Identity Bloat: After 3 months of self-evolution, one agent's IDENTITY.md hit 4k tokens, consuming 15% of the context window. We now implement quarterly identity compaction — archiving learnings over 90 days old to a history file.

Git Conflicts in Self-Editing: When multiple agents share a base template and edit their individual IDENTITY.md files simultaneously, merging upstream template updates becomes merge-hell. We solve this by making IDENTITY.md a generated file — composed from an immutable base template plus an agent-specific delta file. The delta is what the agent edits; the composite is what gets loaded into context.

Context Window Pressure: In long-running sessions, the combination of SOUL.md + IDENTITY.md + conversation history can exceed limits. We prioritize: keep SOUL.md in full, summarize IDENTITY.md to recent entries + key values, and never truncate the current task context.
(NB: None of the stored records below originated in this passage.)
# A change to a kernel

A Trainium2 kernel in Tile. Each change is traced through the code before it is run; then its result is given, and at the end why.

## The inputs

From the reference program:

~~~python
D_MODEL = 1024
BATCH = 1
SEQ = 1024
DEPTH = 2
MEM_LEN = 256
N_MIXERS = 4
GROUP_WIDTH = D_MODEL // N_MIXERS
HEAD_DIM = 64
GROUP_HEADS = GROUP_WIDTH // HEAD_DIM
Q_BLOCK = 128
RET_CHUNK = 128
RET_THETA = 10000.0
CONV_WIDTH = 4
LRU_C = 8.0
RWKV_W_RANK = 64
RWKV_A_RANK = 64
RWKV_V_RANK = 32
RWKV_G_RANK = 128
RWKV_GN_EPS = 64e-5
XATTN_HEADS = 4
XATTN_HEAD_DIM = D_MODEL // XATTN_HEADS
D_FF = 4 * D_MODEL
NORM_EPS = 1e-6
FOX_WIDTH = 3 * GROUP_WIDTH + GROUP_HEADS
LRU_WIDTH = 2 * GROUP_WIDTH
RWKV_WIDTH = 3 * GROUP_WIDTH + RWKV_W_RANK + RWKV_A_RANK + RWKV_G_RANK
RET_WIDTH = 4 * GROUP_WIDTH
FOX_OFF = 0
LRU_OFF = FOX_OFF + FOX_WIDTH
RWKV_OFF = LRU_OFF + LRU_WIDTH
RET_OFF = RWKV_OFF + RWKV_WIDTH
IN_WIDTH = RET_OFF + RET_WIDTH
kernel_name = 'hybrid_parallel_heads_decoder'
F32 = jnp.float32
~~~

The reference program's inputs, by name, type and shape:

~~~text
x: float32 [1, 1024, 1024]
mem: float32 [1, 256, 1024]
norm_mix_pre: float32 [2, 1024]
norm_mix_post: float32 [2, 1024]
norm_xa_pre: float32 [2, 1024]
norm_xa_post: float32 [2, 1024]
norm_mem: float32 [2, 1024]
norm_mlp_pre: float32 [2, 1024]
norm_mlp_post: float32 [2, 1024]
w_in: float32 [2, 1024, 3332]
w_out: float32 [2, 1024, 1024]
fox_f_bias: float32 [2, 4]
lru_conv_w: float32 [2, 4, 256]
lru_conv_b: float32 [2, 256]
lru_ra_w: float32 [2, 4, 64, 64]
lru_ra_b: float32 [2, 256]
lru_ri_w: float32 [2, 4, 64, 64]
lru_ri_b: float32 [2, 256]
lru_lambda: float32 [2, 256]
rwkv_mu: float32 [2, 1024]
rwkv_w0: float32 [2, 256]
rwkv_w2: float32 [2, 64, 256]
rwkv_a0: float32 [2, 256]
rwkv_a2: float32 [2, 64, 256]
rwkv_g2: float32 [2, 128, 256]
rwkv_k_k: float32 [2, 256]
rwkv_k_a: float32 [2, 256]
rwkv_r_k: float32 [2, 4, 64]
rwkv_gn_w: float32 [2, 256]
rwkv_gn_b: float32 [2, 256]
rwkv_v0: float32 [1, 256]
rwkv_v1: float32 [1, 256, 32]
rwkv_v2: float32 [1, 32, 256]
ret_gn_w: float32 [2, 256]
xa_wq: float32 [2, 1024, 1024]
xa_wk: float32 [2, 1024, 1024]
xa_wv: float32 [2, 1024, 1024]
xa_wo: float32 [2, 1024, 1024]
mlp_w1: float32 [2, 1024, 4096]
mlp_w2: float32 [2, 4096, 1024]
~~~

If compression is needed, archive older conversation turns before touching identity files.

Implementation Checklist

Ready to implement identity architecture? Start here:

Create agents/{agent_id}/SOUL.md with core values and evolution rules
Copy the appropriate template to IDENTITY.md and customize expertise domains
Load both files into system prompt context before user messages
Implement the proposeIdentityUpdate handler with your git workflow
Set up metrics tracking to validate that identity changes improve performance
Schedule quarterly reviews to compact identity files and audit evolution logs

The result? Agents that know who they are, what they do, and how they've failed before. Specialists that don't drift into each other's lanes. A codebase where git log agents/ shows you exactly how your AI workforce is maturing.

That's the difference between hiring generalists and building a team.